Activity
Word for word, print all of the lines below.

Materials provided
*** Block opens ***
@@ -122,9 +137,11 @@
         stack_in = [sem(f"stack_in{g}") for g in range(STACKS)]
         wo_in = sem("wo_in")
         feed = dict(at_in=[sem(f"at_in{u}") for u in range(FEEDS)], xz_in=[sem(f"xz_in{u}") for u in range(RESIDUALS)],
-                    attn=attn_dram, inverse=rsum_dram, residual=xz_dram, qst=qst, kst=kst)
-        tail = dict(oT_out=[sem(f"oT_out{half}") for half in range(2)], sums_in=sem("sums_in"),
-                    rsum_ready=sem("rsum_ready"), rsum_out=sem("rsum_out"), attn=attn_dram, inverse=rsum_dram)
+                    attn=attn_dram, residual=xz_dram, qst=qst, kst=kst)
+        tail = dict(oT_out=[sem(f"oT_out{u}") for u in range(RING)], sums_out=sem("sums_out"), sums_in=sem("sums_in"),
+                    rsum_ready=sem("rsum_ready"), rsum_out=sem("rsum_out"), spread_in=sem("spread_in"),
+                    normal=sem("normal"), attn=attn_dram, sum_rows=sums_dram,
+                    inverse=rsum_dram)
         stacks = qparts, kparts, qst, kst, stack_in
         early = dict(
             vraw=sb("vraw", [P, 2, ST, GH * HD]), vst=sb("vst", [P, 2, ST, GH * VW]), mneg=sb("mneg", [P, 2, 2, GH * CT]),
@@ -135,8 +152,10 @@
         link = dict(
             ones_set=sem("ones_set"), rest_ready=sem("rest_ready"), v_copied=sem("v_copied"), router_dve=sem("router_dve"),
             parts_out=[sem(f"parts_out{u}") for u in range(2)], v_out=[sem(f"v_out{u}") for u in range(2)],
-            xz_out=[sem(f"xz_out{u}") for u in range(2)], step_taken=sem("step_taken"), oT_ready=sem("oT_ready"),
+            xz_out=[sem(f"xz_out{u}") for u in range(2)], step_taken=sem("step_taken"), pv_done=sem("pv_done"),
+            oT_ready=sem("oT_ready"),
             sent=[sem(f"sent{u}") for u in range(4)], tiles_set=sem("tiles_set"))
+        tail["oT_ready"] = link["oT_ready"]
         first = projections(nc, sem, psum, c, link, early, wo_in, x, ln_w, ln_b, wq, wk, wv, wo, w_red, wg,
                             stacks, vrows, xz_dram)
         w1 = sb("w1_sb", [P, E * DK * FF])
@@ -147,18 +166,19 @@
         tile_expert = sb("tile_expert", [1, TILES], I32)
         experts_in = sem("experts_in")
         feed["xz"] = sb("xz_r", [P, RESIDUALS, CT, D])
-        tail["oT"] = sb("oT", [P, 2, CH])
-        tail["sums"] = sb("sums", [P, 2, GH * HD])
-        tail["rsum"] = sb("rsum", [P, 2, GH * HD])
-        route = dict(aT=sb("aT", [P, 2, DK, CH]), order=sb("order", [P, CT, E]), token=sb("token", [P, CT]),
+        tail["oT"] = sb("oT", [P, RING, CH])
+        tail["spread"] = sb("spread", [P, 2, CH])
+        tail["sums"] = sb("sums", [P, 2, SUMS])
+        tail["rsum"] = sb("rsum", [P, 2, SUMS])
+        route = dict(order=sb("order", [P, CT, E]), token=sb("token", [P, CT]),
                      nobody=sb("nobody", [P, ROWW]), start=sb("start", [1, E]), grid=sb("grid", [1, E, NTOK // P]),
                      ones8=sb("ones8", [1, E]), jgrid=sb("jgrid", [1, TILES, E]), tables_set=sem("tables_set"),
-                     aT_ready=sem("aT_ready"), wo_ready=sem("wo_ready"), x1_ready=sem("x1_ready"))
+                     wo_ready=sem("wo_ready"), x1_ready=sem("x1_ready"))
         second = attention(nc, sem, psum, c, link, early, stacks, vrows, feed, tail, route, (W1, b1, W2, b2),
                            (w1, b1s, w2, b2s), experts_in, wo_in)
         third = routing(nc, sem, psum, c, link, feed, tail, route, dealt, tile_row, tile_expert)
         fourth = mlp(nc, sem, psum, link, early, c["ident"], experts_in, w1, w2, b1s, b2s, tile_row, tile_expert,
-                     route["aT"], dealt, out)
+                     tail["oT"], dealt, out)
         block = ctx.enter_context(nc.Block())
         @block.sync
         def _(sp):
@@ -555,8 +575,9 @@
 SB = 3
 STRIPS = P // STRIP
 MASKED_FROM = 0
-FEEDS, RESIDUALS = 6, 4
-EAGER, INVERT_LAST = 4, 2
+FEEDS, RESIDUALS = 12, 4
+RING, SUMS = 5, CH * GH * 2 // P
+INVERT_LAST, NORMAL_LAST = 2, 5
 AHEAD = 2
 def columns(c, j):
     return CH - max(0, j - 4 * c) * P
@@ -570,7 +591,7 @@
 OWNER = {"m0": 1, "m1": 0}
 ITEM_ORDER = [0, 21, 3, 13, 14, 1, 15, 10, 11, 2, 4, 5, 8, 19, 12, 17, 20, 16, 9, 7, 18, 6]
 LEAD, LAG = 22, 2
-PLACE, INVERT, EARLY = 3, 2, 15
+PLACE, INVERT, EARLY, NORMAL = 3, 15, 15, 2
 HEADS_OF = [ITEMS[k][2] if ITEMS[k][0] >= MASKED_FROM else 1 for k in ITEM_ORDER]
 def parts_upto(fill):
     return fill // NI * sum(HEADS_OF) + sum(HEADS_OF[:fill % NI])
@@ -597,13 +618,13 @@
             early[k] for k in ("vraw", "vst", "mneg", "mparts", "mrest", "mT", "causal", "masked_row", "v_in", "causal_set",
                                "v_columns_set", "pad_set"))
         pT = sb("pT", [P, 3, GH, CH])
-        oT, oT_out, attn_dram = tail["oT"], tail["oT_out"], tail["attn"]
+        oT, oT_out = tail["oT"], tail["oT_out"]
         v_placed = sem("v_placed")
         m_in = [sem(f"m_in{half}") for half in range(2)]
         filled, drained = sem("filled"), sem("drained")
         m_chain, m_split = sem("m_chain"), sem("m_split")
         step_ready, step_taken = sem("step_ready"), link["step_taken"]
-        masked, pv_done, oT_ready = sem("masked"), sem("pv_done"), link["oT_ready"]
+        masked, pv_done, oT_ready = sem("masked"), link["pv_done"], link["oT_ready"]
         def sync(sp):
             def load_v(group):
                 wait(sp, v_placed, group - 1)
*** Block closes ***
Solution for this exercise
@@ -122,9 +137,11 @@
         stack_in = [sem(f"stack_in{g}") for g in range(STACKS)]
         wo_in = sem("wo_in")
         feed = dict(at_in=[sem(f"at_in{u}") for u in range(FEEDS)], xz_in=[sem(f"xz_in{u}") for u in range(RESIDUALS)],
-                    attn=attn_dram, inverse=rsum_dram, residual=xz_dram, qst=qst, kst=kst)
-        tail = dict(oT_out=[sem(f"oT_out{half}") for half in range(2)], sums_in=sem("sums_in"),
-                    rsum_ready=sem("rsum_ready"), rsum_out=sem("rsum_out"), attn=attn_dram, inverse=rsum_dram)
+                    attn=attn_dram, residual=xz_dram, qst=qst, kst=kst)
+        tail = dict(oT_out=[sem(f"oT_out{u}") for u in range(RING)], sums_out=sem("sums_out"), sums_in=sem("sums_in"),
+                    rsum_ready=sem("rsum_ready"), rsum_out=sem("rsum_out"), spread_in=sem("spread_in"),
+                    normal=sem("normal"), attn=attn_dram, sum_rows=sums_dram,
+                    inverse=rsum_dram)
         stacks = qparts, kparts, qst, kst, stack_in
         early = dict(
             vraw=sb("vraw", [P, 2, ST, GH * HD]), vst=sb("vst", [P, 2, ST, GH * VW]), mneg=sb("mneg", [P, 2, 2, GH * CT]),
@@ -135,8 +152,10 @@
         link = dict(
             ones_set=sem("ones_set"), rest_ready=sem("rest_ready"), v_copied=sem("v_copied"), router_dve=sem("router_dve"),
             parts_out=[sem(f"parts_out{u}") for u in range(2)], v_out=[sem(f"v_out{u}") for u in range(2)],
-            xz_out=[sem(f"xz_out{u}") for u in range(2)], step_taken=sem("step_taken"), oT_ready=sem("oT_ready"),
+            xz_out=[sem(f"xz_out{u}") for u in range(2)], step_taken=sem("step_taken"), pv_done=sem("pv_done"),
+            oT_ready=sem("oT_ready"),
             sent=[sem(f"sent{u}") for u in range(4)], tiles_set=sem("tiles_set"))
+        tail["oT_ready"] = link["oT_ready"]
         first = projections(nc, sem, psum, c, link, early, wo_in, x, ln_w, ln_b, wq, wk, wv, wo, w_red, wg,
                             stacks, vrows, xz_dram)
         w1 = sb("w1_sb", [P, E * DK * FF])
@@ -147,18 +166,19 @@
         tile_expert = sb("tile_expert", [1, TILES], I32)
         experts_in = sem("experts_in")
         feed["xz"] = sb("xz_r", [P, RESIDUALS, CT, D])
-        tail["oT"] = sb("oT", [P, 2, CH])
-        tail["sums"] = sb("sums", [P, 2, GH * HD])
-        tail["rsum"] = sb("rsum", [P, 2, GH * HD])
-        route = dict(aT=sb("aT", [P, 2, DK, CH]), order=sb("order", [P, CT, E]), token=sb("token", [P, CT]),
+        tail["oT"] = sb("oT", [P, RING, CH])
+        tail["spread"] = sb("spread", [P, 2, CH])
+        tail["sums"] = sb("sums", [P, 2, SUMS])
+        tail["rsum"] = sb("rsum", [P, 2, SUMS])
+        route = dict(order=sb("order", [P, CT, E]), token=sb("token", [P, CT]),
                      nobody=sb("nobody", [P, ROWW]), start=sb("start", [1, E]), grid=sb("grid", [1, E, NTOK // P]),
                      ones8=sb("ones8", [1, E]), jgrid=sb("jgrid", [1, TILES, E]), tables_set=sem("tables_set"),
-                     aT_ready=sem("aT_ready"), wo_ready=sem("wo_ready"), x1_ready=sem("x1_ready"))
+                     wo_ready=sem("wo_ready"), x1_ready=sem("x1_ready"))
         second = attention(nc, sem, psum, c, link, early, stacks, vrows, feed, tail, route, (W1, b1, W2, b2),
                            (w1, b1s, w2, b2s), experts_in, wo_in)
         third = routing(nc, sem, psum, c, link, feed, tail, route, dealt, tile_row, tile_expert)
         fourth = mlp(nc, sem, psum, link, early, c["ident"], experts_in, w1, w2, b1s, b2s, tile_row, tile_expert,
-                     route["aT"], dealt, out)
+                     tail["oT"], dealt, out)
         block = ctx.enter_context(nc.Block())
         @block.sync
         def _(sp):
@@ -555,8 +575,9 @@
 SB = 3
 STRIPS = P // STRIP
 MASKED_FROM = 0
-FEEDS, RESIDUALS = 6, 4
-EAGER, INVERT_LAST = 4, 2
+FEEDS, RESIDUALS = 12, 4
+RING, SUMS = 5, CH * GH * 2 // P
+INVERT_LAST, NORMAL_LAST = 2, 5
 AHEAD = 2
 def columns(c, j):
     return CH - max(0, j - 4 * c) * P
@@ -570,7 +591,7 @@
 OWNER = {"m0": 1, "m1": 0}
 ITEM_ORDER = [0, 21, 3, 13, 14, 1, 15, 10, 11, 2, 4, 5, 8, 19, 12, 17, 20, 16, 9, 7, 18, 6]
 LEAD, LAG = 22, 2
-PLACE, INVERT, EARLY = 3, 2, 15
+PLACE, INVERT, EARLY, NORMAL = 3, 15, 15, 2
 HEADS_OF = [ITEMS[k][2] if ITEMS[k][0] >= MASKED_FROM else 1 for k in ITEM_ORDER]
 def parts_upto(fill):
     return fill // NI * sum(HEADS_OF) + sum(HEADS_OF[:fill % NI])
@@ -597,13 +618,13 @@
             early[k] for k in ("vraw", "vst", "mneg", "mparts", "mrest", "mT", "causal", "masked_row", "v_in", "causal_set",
                                "v_columns_set", "pad_set"))
         pT = sb("pT", [P, 3, GH, CH])
-        oT, oT_out, attn_dram = tail["oT"], tail["oT_out"], tail["attn"]
+        oT, oT_out = tail["oT"], tail["oT_out"]
         v_placed = sem("v_placed")
         m_in = [sem(f"m_in{half}") for half in range(2)]
         filled, drained = sem("filled"), sem("drained")
         m_chain, m_split = sem("m_chain"), sem("m_split")
         step_ready, step_taken = sem("step_ready"), link["step_taken"]
-        masked, pv_done, oT_ready = sem("masked"), sem("pv_done"), link["oT_ready"]
+        masked, pv_done, oT_ready = sem("masked"), link["pv_done"], link["oT_ready"]
         def sync(sp):
             def load_v(group):
                 wait(sp, v_placed, group - 1)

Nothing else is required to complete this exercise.